The expo floor was a carnival of new technologies and free things. Amazing innovations such as NVidia’s new graphics engine featuring an amazingly crafted nymph, SpeedTree, an engine that renders entire beautiful forests while requiring minimal system performance and Nokia’s hybrid phone/game platform, the N-Gage, made the expo one to remember.

Another great part of the expo floor is the amazing amount of free stuff various companies gave out. These included stress balls from LucasArts, beer jackets from Midway and cool pens from everyone throughout the three-day expo. However, what made the expo a college student’s dream was the annual booth crawl, which featured free beer at strategic points around the room. That’s right, free beer.

After the booth crawl, the majority of the GDC attendees filed across the street to the conference’s two award shows: the Independent Games Festival and the Game Developers’ Choice Awards.

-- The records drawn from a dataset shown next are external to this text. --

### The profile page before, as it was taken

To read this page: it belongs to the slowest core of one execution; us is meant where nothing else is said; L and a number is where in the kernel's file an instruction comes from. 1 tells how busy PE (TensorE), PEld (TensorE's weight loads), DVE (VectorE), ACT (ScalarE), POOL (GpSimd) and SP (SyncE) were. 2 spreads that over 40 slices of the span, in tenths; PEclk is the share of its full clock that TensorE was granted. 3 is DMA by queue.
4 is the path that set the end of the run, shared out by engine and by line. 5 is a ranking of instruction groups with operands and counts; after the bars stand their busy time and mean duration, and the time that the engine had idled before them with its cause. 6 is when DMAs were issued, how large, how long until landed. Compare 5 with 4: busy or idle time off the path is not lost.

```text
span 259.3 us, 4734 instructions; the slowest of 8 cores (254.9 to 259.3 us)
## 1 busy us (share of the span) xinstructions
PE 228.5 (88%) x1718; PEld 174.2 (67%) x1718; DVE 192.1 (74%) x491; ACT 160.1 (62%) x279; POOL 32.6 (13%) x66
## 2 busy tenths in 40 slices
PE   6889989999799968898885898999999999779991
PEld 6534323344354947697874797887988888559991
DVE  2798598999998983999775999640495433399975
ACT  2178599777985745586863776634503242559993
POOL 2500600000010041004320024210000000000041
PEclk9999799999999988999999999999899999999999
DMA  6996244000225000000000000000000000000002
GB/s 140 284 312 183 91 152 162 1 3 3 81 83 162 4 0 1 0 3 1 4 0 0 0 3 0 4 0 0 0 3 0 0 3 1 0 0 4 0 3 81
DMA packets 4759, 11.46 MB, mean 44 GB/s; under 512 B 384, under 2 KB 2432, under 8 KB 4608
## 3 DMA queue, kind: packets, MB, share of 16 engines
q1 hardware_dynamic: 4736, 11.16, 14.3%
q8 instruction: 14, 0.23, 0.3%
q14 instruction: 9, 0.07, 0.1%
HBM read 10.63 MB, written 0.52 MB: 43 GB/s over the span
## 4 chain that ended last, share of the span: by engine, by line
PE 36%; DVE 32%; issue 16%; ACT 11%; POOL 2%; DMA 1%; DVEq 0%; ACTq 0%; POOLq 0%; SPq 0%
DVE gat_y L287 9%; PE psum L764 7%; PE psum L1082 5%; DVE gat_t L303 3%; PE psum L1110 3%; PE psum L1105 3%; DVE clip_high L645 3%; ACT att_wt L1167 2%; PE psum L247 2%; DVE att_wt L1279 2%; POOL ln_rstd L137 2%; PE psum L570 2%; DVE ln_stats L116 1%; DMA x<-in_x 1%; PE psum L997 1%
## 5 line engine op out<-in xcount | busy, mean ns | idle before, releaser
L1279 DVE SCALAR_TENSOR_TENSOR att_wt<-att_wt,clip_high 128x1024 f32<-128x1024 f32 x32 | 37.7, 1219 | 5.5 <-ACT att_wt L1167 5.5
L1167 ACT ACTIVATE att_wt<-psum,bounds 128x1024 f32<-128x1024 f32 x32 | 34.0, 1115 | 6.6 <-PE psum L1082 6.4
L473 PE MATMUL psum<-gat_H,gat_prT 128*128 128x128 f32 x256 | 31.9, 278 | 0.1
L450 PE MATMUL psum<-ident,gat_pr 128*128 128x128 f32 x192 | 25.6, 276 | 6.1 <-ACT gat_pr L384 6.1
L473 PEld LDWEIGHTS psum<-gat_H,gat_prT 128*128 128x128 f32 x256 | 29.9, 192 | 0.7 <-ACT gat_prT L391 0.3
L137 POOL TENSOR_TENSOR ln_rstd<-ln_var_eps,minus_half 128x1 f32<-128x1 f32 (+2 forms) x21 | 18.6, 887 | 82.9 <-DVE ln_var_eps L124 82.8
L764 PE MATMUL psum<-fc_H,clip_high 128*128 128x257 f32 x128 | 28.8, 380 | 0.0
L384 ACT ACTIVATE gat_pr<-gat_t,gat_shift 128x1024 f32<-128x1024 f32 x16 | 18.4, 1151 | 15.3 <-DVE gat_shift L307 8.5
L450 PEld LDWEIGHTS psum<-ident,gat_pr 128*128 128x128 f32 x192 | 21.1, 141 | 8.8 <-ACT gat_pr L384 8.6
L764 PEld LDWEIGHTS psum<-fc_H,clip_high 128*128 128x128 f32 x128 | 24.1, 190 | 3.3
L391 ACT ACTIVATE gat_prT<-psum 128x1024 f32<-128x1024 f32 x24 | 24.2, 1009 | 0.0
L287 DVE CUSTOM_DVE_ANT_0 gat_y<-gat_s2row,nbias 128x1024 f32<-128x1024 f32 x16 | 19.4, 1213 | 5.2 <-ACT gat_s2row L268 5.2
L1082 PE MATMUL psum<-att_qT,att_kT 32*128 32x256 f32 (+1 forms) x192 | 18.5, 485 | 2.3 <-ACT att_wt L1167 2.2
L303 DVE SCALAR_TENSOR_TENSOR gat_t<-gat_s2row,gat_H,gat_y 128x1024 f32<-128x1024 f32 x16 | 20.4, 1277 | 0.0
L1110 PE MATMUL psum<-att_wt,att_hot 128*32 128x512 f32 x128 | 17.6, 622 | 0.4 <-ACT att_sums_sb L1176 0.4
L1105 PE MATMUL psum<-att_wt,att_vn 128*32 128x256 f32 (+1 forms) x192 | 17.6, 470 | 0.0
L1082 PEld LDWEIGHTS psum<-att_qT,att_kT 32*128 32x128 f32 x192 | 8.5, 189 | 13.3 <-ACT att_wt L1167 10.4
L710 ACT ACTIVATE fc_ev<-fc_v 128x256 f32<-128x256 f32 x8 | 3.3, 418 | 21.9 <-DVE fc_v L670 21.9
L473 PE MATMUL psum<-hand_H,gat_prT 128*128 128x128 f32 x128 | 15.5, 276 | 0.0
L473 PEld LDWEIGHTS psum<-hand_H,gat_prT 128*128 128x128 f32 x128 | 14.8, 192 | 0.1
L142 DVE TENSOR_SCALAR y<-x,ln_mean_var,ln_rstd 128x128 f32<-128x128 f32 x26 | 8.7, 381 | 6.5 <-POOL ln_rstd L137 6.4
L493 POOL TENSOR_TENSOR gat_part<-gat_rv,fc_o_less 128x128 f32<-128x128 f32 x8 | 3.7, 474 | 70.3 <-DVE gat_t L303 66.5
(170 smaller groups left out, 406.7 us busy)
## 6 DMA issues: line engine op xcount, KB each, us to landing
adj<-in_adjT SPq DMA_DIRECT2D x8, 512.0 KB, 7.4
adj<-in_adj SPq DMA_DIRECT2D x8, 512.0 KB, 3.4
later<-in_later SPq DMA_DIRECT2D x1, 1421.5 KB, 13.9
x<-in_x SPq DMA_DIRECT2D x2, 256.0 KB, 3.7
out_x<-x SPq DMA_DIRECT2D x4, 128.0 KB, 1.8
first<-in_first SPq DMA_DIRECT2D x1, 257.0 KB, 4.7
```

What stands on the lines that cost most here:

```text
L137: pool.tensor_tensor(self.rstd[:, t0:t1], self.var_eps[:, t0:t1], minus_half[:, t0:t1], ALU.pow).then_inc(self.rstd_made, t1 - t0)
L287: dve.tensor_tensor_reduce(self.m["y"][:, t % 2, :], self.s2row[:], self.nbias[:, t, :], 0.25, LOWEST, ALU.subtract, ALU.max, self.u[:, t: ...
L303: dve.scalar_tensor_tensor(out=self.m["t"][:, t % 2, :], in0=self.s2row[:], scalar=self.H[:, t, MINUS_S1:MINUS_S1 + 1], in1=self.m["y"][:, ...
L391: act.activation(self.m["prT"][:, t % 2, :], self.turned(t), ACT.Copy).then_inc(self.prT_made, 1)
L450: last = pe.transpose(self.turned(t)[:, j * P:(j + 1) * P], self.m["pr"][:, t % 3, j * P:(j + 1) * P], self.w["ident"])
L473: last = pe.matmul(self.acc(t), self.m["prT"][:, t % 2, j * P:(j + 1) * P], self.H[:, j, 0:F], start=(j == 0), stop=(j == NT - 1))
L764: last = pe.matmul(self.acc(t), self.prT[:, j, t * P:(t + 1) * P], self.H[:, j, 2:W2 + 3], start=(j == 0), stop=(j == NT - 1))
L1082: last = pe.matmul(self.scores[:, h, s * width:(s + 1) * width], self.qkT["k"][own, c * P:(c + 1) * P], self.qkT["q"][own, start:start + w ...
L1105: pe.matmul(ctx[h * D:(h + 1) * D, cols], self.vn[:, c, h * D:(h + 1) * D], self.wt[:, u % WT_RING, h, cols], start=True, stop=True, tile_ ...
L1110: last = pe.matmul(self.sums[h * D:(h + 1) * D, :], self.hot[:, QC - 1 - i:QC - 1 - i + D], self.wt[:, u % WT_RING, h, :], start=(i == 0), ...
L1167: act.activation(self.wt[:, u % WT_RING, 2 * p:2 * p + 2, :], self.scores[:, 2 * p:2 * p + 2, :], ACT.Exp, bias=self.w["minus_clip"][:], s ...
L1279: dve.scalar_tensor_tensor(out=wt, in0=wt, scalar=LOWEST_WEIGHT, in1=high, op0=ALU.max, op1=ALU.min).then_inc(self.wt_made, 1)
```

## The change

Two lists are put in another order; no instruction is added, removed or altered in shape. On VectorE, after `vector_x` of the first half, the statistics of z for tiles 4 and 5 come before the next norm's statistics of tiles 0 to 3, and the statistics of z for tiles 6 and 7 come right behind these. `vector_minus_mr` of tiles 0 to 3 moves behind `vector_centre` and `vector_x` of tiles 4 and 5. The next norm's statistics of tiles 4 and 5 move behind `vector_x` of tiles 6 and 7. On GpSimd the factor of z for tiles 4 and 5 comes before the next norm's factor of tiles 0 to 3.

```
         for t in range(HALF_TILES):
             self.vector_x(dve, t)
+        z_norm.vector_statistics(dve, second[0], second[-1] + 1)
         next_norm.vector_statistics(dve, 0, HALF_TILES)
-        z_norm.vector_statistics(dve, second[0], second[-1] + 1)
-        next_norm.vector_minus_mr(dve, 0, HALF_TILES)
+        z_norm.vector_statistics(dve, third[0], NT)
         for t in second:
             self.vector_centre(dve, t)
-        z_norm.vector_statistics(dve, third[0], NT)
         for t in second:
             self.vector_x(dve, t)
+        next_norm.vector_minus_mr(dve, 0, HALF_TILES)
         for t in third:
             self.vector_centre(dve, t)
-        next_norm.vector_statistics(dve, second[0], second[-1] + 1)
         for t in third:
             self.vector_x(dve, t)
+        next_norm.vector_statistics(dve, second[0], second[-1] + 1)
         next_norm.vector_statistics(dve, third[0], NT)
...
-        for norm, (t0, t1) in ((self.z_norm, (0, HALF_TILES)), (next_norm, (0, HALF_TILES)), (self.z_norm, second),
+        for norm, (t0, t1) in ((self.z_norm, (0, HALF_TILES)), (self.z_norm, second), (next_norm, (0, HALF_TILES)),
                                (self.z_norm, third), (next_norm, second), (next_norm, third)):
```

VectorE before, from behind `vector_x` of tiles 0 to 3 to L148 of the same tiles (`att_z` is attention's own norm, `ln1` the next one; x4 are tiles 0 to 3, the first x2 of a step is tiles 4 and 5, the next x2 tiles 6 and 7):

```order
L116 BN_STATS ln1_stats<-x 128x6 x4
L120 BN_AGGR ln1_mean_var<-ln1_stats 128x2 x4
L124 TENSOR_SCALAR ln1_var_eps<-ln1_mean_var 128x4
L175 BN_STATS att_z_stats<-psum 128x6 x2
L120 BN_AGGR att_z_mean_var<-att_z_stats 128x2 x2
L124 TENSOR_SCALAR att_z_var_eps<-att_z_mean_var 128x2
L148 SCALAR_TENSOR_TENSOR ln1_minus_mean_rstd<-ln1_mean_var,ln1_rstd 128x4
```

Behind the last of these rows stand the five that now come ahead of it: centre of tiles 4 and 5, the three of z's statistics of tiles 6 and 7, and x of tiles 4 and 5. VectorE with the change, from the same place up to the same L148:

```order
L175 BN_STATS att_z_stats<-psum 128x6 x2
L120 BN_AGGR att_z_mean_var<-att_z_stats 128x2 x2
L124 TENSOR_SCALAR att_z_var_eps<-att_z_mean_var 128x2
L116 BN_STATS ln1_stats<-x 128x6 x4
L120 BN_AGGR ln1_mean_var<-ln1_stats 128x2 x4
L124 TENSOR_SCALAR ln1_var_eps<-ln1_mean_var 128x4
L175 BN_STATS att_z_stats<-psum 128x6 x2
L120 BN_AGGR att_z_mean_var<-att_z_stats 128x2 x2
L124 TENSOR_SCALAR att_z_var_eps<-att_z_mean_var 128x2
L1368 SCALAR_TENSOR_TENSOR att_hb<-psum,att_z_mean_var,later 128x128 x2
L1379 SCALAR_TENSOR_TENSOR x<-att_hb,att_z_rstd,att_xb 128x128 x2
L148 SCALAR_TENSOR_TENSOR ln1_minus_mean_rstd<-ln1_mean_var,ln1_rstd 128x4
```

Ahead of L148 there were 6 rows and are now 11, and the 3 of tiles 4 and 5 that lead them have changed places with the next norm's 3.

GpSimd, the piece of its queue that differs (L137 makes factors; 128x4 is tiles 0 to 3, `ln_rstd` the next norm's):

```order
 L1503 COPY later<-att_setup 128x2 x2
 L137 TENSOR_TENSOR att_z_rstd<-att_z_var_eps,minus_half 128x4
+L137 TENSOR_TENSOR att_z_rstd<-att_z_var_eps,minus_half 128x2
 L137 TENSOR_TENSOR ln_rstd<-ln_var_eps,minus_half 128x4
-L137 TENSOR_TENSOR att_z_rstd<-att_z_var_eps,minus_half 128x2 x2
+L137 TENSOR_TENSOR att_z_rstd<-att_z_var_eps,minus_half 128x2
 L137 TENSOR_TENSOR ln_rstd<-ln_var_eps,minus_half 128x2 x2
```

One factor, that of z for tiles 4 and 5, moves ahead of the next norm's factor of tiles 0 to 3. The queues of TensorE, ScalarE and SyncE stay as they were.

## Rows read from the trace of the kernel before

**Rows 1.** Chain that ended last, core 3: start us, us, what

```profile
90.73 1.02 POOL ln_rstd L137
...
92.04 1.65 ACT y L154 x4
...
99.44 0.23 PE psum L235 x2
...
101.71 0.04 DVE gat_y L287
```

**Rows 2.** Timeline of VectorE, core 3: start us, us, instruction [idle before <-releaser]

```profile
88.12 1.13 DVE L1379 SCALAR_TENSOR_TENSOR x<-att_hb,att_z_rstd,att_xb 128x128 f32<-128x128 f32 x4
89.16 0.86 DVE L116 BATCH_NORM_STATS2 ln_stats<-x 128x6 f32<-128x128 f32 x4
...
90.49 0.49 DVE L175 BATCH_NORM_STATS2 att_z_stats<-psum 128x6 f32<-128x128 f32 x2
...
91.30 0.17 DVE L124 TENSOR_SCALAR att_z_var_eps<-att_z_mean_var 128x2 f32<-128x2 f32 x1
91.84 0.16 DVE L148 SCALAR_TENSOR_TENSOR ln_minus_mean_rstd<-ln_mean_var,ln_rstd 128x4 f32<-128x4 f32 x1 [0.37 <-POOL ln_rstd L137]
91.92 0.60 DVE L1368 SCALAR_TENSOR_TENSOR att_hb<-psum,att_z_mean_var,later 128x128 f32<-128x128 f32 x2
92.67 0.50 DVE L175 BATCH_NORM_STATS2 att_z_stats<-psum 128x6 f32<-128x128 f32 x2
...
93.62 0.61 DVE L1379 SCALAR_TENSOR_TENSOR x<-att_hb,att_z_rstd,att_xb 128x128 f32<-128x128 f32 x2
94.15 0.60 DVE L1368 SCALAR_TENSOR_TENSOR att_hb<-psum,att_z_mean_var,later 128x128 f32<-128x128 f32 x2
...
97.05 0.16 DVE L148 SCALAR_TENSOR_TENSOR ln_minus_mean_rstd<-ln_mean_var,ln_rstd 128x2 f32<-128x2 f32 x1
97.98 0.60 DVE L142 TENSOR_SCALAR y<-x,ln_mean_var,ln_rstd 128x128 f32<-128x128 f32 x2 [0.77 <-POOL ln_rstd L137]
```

While game developers spend most of the conference trying to better themselves, their companies or their organizations via education and networking, the awards shows were all about showing support for the accomplishments of other game developers.

The Independent Games Festival is an awards show dedicated to “rewarding innovation in independent games.” Conference attendees get to play all of the finalist’s games on expo floor and winners are announced right before the Game Developer’s Choice Awards.

This year’s big winner was “Wild Earth,” which took home the awards for Innovation in Game Design, Innovation in Visual Art and The Seamus McNally Grand Price, awarded every year to the best independent game.

Based on the idea that there is no greater honor than to be recognized by one’s peers, The Game Developers’ Choice Awards notes excellence in the video game industry. Game of the Year went to Retro Studio’s “Metroid Prime.”

The First Penguin Award, which recognizes innovation in the industry, went to the founders of Activision. The Lifetime Achievement Award was presented posthumously to Gunpei Yokoi. His family accepted the award for him, as Yokoi was killed in a 1997 car crash in Japan.

GDC started in 1987 as a 25 person party in the living room of a “notable” game designer. GDC 2003 saw 10,000 attendees, 300 lectures and classes, 200 expo booths and two award shows. GDC 2004 will be bigger and better, louder and more amazing in its technological advances.